- Task to carry out: A single number is expected: the count of lines in the entries below that contain "cbank".

[Dataset items]

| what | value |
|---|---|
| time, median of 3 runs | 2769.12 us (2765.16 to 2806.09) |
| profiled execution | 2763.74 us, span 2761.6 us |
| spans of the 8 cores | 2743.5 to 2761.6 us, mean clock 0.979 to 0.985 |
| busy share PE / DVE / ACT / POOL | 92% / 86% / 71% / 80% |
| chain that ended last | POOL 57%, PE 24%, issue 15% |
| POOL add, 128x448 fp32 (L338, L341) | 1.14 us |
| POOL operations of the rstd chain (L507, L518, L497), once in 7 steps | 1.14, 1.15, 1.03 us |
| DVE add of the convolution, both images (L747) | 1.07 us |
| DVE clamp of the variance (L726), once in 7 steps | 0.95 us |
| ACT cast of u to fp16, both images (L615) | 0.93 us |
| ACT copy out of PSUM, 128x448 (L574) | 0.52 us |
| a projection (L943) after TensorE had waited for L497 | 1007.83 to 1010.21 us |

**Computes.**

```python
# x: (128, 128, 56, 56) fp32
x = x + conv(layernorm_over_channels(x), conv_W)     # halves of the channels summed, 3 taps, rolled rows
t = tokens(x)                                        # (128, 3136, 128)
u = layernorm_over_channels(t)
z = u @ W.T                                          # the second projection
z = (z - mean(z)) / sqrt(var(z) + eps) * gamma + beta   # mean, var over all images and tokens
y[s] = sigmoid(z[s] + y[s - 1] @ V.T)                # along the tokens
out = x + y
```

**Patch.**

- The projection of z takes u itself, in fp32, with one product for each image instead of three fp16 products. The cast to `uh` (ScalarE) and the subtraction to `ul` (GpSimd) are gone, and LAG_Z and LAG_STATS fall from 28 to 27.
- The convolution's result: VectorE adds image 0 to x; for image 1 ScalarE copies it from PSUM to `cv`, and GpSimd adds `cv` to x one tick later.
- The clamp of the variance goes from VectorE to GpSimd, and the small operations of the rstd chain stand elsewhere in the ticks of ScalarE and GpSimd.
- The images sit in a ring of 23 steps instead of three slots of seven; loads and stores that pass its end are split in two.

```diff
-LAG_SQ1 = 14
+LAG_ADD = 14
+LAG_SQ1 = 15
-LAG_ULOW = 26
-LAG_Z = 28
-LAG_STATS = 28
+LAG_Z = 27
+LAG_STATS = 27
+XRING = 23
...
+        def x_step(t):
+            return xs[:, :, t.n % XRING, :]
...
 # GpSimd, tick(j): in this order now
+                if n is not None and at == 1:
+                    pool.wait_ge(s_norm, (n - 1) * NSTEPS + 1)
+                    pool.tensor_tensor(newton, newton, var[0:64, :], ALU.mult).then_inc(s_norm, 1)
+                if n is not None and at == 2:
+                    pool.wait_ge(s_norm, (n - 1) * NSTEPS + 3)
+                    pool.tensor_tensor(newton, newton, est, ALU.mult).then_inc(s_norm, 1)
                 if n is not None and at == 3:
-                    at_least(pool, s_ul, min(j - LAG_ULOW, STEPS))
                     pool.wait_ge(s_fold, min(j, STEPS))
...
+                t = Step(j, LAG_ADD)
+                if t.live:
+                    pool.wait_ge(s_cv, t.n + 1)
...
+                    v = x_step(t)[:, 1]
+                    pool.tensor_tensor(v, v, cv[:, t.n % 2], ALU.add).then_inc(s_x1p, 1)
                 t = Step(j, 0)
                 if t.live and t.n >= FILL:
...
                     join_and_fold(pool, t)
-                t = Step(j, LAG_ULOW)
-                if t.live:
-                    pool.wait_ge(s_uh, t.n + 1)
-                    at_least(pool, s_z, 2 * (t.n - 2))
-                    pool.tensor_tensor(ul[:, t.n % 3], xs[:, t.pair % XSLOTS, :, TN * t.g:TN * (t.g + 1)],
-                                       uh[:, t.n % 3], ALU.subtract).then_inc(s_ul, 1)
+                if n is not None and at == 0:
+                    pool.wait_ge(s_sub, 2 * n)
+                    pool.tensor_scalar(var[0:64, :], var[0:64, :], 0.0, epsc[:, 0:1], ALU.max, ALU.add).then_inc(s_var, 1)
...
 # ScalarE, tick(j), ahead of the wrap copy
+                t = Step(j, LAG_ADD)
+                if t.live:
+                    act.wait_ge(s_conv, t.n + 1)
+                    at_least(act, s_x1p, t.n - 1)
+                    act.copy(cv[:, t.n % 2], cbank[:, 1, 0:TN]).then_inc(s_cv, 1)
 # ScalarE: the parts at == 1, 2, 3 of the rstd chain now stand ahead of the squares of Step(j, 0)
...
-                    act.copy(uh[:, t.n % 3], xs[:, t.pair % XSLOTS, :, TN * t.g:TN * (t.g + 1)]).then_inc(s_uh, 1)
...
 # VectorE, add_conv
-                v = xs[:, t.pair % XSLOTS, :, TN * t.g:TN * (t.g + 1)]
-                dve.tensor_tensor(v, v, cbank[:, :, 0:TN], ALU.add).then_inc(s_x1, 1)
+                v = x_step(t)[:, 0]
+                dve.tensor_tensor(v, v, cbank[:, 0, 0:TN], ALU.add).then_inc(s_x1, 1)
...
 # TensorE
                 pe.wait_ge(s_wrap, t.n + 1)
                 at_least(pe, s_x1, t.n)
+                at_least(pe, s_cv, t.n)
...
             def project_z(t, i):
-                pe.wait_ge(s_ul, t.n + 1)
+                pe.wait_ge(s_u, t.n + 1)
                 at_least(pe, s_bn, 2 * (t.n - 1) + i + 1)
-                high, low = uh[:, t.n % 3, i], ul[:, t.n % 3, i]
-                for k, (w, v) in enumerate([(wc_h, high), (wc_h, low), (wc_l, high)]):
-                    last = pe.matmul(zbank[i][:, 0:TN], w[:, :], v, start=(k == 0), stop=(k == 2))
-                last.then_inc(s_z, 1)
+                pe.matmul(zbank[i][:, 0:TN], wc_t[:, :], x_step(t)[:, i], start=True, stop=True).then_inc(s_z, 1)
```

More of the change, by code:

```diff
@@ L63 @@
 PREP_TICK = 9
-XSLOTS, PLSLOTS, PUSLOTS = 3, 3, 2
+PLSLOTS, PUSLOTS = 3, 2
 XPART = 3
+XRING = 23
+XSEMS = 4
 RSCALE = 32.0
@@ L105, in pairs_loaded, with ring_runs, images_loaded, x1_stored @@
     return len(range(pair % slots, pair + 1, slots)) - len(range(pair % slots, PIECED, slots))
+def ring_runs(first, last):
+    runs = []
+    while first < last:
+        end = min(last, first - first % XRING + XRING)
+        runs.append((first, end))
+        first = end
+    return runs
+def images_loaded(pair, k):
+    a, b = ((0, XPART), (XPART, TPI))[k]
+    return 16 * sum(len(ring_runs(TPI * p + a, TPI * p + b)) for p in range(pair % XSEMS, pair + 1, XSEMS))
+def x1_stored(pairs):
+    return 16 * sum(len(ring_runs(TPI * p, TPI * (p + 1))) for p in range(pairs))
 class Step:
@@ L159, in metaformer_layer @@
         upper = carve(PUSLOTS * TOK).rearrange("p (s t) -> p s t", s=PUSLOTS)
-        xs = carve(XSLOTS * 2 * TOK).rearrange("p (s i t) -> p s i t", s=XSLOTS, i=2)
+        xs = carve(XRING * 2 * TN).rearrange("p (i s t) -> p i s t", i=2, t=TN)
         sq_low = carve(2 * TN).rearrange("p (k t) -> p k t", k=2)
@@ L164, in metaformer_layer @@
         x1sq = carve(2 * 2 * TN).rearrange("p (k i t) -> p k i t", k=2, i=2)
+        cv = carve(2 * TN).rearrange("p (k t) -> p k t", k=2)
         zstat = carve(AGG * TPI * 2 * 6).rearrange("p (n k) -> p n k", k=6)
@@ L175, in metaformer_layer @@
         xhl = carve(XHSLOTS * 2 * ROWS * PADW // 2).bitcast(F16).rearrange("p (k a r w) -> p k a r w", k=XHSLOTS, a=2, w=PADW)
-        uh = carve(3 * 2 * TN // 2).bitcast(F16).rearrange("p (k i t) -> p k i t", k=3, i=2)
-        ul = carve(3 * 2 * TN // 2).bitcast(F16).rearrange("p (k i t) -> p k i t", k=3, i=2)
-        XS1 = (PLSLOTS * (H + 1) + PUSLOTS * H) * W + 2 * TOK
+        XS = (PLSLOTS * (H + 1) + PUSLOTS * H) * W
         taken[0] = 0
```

- Output of the task: 3